Published by
Liverpool Biennial
ISSN: 2399-9675
Editor:
Joasia Krysa
Editorial Assistant:
Hannah Tolmie
James Maxfield
Copyeditor:
Melissa Larner
Web Design:
Mark El-Khatib
Forensic Aesthetics
Eyal Weizman
This contribution draws upon a talk entitled Forensic Architecture by Eyal Weizman, part of Liverpool Biennial 2018 public programme curated by The Serving Library.[1]
Forensic Architecture is both the name of an agency established in 2010, and a form of investigative practice into state violence and human-rights violations that traverses architectural, journalistic and legal fields.
The piece highlights four projects that featured in the talk: Killing in Umm Al-Hiran (2017), Saydnaya (2016), Torture and Detention in Cameroon (2017) and The Gaza Platform (2015). Progressing through these projects as case studies, it serves to unpack the term ‘forensic aesthetics’, one of several key concepts that underlie the group’s approach. Typically associated with illusionary trickery and subjective sentiment, the notion of ‘aesthetics’ seems at odds with the definition of truth as something that is objectively given. Yet Weizman sees forensics as an aesthetic practice because the modes and means by which incidents are understood and evidence is presented involve aesthetic considerations.
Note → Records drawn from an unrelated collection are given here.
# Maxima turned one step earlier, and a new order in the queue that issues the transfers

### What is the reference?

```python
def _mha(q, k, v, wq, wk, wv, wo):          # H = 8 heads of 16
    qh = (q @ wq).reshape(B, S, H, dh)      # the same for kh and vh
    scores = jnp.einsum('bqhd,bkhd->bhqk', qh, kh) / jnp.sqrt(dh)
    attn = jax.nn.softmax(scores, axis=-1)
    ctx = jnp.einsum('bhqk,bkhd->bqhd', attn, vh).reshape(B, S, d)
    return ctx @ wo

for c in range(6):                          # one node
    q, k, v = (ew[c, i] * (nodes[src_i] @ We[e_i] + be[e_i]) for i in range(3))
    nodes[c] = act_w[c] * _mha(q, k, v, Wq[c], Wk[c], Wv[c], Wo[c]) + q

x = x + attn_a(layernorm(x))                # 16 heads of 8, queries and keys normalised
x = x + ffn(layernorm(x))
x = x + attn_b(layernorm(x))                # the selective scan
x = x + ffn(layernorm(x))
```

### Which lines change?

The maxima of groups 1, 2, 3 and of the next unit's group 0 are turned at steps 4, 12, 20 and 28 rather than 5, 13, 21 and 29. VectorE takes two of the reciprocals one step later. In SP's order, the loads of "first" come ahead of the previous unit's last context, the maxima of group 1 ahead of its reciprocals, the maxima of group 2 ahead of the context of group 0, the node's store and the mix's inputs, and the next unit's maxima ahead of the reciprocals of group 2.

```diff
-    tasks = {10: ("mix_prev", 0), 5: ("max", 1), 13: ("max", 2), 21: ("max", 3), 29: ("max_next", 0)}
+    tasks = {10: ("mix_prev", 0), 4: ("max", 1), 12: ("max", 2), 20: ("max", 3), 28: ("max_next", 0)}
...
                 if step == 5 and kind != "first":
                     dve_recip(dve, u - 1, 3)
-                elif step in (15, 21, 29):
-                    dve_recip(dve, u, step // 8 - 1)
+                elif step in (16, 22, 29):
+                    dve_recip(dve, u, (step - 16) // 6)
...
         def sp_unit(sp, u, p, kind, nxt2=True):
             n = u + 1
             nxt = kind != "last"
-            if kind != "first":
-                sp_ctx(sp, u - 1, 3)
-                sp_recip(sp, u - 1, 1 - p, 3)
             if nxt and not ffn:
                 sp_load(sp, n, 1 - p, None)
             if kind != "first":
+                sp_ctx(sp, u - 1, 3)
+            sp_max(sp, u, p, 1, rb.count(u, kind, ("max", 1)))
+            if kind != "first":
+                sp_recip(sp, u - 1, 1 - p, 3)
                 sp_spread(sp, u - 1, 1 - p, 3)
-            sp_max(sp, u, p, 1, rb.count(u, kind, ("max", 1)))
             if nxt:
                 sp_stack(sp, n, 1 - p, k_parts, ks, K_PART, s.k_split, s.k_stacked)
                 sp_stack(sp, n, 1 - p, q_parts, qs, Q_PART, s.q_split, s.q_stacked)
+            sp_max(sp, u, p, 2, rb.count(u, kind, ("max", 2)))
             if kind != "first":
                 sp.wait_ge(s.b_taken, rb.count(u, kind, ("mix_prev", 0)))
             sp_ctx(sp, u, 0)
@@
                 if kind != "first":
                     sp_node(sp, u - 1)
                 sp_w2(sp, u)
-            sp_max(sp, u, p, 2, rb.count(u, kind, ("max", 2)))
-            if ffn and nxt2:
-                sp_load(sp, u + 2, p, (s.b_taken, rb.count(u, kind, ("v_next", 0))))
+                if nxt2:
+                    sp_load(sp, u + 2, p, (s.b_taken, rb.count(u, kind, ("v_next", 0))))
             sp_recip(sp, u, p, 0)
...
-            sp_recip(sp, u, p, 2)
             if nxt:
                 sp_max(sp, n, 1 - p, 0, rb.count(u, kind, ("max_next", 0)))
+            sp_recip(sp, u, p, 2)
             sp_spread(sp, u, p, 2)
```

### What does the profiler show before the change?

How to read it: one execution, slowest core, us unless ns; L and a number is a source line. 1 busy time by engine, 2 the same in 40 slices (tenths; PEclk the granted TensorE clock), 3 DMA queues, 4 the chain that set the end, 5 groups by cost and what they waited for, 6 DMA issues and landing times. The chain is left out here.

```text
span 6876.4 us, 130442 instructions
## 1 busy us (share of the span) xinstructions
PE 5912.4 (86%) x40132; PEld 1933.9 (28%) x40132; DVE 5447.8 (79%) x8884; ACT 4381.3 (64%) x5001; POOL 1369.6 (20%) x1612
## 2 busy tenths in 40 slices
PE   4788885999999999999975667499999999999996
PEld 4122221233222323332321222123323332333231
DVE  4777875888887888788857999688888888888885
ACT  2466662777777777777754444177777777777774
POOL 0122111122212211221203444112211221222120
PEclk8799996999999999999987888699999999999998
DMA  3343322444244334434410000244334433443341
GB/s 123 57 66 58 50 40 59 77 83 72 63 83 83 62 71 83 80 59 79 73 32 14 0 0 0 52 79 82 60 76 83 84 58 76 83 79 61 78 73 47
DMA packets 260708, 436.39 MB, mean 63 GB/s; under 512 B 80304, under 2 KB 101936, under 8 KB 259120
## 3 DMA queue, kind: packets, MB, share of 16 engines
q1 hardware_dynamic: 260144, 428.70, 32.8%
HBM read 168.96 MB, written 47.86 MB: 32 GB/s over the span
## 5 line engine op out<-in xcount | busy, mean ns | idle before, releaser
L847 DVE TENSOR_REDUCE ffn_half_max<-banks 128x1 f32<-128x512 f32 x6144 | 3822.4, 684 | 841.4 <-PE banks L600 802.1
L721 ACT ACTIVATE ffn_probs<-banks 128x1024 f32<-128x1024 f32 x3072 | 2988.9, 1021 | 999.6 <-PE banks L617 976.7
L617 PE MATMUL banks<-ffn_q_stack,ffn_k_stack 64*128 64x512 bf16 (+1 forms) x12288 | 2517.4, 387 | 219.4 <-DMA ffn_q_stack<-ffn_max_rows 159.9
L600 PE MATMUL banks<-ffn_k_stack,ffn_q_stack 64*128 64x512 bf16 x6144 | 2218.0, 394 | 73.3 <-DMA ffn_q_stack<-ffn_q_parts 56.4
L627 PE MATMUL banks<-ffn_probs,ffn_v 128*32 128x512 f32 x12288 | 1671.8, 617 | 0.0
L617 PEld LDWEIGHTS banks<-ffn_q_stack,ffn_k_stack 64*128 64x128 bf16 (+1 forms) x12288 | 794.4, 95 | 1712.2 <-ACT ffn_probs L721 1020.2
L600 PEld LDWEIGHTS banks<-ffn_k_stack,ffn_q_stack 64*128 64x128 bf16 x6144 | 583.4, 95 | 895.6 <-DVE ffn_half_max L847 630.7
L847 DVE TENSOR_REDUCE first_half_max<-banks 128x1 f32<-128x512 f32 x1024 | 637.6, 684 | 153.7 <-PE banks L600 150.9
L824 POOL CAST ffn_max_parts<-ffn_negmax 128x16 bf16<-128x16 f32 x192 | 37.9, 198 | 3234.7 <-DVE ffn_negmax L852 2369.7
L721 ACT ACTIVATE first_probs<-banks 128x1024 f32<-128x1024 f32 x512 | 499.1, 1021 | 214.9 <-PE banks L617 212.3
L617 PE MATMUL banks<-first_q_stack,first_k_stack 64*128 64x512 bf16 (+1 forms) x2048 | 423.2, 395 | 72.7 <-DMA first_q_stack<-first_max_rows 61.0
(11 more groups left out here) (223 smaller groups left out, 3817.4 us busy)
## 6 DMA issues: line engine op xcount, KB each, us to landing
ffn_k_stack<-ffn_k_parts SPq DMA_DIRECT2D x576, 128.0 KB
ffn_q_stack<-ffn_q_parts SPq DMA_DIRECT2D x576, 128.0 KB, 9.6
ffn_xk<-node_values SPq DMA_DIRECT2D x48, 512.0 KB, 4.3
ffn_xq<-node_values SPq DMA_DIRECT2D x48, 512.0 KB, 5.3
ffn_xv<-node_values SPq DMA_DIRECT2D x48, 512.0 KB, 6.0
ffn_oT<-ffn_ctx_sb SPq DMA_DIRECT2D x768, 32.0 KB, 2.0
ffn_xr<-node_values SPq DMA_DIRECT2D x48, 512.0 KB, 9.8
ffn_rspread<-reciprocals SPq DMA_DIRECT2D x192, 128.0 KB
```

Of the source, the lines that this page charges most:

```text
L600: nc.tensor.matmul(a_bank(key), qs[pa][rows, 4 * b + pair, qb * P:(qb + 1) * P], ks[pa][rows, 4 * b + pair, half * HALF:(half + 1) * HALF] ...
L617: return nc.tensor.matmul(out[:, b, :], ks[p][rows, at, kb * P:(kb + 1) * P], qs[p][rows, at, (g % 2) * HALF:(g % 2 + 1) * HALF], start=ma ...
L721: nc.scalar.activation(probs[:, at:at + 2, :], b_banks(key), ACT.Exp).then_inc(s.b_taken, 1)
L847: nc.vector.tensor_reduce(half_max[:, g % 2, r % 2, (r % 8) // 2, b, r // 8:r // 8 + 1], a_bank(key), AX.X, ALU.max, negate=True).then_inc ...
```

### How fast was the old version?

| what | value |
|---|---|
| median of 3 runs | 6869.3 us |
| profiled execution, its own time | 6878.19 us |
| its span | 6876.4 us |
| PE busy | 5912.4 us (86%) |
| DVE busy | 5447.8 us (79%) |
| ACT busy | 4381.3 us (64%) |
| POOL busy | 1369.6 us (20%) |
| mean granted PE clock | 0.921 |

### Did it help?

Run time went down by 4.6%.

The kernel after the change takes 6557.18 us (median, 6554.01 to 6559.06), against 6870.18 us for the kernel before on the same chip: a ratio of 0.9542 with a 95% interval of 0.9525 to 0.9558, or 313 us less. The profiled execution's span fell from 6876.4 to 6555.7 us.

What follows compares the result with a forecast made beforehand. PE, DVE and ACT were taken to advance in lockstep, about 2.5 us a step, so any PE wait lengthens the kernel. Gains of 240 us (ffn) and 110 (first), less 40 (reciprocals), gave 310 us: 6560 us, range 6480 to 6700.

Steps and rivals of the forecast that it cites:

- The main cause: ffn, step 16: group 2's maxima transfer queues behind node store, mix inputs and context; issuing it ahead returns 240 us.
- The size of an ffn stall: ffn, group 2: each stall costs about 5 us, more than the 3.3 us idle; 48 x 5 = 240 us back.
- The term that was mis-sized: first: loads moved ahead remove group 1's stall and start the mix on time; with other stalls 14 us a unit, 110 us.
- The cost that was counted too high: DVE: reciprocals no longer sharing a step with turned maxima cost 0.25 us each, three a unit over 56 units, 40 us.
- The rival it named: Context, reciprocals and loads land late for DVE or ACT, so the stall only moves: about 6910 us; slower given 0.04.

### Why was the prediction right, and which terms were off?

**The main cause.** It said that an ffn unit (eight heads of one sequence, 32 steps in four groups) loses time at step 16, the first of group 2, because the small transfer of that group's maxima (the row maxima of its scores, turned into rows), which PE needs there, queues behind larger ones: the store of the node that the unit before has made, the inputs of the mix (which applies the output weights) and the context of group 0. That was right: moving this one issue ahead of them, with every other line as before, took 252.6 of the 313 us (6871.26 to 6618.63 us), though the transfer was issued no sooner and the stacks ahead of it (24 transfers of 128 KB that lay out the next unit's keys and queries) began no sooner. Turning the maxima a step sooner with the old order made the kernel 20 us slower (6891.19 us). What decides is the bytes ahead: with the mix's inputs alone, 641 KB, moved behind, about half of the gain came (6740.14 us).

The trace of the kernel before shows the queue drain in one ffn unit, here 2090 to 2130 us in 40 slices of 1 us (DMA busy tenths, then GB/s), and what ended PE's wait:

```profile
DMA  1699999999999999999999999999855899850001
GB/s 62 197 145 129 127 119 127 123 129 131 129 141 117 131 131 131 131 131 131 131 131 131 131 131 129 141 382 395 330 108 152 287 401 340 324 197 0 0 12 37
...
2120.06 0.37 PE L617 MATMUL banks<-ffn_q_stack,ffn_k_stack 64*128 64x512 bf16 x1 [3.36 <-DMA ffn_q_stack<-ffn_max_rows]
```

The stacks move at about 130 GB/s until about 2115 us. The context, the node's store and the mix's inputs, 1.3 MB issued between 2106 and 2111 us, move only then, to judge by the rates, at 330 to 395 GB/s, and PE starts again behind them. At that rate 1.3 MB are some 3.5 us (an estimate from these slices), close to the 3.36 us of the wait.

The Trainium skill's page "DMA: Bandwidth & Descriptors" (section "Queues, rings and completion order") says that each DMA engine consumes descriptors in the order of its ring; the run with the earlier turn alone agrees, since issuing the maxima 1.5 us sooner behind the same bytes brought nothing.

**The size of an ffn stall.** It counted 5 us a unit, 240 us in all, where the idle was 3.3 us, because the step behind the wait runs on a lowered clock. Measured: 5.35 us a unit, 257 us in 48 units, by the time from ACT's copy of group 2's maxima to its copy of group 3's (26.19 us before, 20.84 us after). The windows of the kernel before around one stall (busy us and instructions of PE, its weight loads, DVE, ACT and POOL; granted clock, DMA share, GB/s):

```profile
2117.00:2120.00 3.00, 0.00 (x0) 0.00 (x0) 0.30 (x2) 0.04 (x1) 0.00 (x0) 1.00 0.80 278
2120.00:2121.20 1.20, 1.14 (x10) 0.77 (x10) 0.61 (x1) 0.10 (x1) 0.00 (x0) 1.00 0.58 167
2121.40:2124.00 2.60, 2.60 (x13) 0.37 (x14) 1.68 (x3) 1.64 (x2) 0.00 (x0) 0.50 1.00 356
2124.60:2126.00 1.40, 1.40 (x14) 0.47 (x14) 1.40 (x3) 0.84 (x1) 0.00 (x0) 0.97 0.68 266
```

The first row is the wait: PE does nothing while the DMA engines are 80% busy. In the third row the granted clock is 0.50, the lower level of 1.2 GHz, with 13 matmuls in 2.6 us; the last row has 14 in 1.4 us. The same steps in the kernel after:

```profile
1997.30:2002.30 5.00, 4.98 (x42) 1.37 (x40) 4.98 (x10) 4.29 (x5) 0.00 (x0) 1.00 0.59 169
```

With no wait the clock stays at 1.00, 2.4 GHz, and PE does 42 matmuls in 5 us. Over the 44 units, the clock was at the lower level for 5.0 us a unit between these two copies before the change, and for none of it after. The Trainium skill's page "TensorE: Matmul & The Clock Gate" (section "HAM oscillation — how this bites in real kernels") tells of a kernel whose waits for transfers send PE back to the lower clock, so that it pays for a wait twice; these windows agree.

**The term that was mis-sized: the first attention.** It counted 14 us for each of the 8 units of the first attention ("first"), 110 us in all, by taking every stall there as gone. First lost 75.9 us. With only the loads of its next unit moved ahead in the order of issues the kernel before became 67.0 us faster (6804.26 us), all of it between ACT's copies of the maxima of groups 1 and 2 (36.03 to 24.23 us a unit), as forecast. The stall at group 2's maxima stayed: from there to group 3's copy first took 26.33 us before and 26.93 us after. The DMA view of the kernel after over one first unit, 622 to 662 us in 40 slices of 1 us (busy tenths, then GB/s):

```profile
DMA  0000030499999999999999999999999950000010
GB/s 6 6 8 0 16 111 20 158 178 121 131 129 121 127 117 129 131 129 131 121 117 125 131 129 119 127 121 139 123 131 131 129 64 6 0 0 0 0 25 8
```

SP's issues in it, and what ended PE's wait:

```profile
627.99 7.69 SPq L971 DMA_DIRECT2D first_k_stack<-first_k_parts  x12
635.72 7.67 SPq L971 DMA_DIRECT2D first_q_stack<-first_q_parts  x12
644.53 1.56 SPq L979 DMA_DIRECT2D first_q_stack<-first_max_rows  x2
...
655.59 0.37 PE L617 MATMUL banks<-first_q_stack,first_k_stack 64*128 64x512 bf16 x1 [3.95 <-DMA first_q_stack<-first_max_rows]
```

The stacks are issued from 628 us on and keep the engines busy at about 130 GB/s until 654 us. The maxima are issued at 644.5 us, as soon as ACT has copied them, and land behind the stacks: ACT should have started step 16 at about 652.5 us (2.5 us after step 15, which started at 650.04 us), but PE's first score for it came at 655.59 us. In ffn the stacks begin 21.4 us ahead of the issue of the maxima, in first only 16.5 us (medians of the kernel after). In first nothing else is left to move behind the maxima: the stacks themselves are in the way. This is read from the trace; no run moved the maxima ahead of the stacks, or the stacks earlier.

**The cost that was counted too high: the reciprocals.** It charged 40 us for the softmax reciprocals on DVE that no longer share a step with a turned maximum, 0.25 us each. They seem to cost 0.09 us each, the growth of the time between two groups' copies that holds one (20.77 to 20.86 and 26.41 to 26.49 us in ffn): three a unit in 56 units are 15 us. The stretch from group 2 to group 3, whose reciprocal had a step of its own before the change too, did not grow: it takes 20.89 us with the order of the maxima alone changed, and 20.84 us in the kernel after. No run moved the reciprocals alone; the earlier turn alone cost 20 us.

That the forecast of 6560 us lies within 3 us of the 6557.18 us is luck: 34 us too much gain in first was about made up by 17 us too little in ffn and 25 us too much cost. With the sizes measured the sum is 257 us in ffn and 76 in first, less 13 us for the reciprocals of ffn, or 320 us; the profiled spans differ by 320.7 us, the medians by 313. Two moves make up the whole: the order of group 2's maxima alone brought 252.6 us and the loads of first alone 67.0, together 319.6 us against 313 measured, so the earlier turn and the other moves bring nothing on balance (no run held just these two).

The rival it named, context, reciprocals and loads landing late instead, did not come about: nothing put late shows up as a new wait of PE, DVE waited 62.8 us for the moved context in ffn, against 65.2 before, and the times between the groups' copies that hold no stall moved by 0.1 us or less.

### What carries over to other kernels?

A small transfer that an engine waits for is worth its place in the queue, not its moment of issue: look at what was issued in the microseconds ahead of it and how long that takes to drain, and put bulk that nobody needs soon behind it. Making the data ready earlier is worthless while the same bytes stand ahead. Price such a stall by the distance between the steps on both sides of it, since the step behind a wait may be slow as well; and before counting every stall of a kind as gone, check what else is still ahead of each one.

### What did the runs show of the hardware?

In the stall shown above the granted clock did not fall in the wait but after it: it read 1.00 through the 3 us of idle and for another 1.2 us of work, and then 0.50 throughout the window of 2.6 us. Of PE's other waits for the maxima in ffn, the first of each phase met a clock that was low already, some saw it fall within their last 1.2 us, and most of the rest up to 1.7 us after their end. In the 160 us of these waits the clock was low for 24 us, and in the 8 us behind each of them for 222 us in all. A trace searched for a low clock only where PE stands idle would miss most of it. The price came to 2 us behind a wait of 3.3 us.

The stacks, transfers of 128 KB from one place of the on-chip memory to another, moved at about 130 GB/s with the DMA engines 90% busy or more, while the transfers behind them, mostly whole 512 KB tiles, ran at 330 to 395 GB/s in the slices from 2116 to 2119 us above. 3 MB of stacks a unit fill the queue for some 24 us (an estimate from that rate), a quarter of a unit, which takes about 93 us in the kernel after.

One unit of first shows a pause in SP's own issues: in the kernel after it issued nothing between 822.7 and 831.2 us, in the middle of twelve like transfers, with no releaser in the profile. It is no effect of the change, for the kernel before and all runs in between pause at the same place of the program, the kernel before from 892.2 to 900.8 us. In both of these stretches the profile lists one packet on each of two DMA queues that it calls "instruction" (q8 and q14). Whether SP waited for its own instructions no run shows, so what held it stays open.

I. Killing in Umm Al-Hiran [2]
Shortly before dawn on 18 January 2017, Israeli police raided the Bedouin village of Umm al-Hiran. Their aim was to demolish several houses, part of efforts to force Bedouin communities away from land earmarked for new Jewish settlements.
Two people were killed during the raid: Yakub Musa Abu al-Qi’an, a Bedouin and resident of the village, and Erez Levi, an Israeli policeman. Israel’s government and police claimed the deaths were the result of a ‘terror attack’ by al-Qi’an, and suggested that he had links to the terrorist group ISIL.
Reports from eye-witnesses, however, appeared to contradict those claims. Forensic Architecture (FA) worked with a group of documentary photographers, Activestills, to scrutinise the allegations against al-Qi’an, exposing glaring inconsistencies and forcing politicians and the police to change their story repeatedly.
The results and progress of our investigation are currently displayed at the Tate Britain’s Turner Prize 2018 exhibition. The material displayed will be submitted in support of a legal appeal in Israel against the closure of a formal investigation of the police responsible for al-Qi’an’s death.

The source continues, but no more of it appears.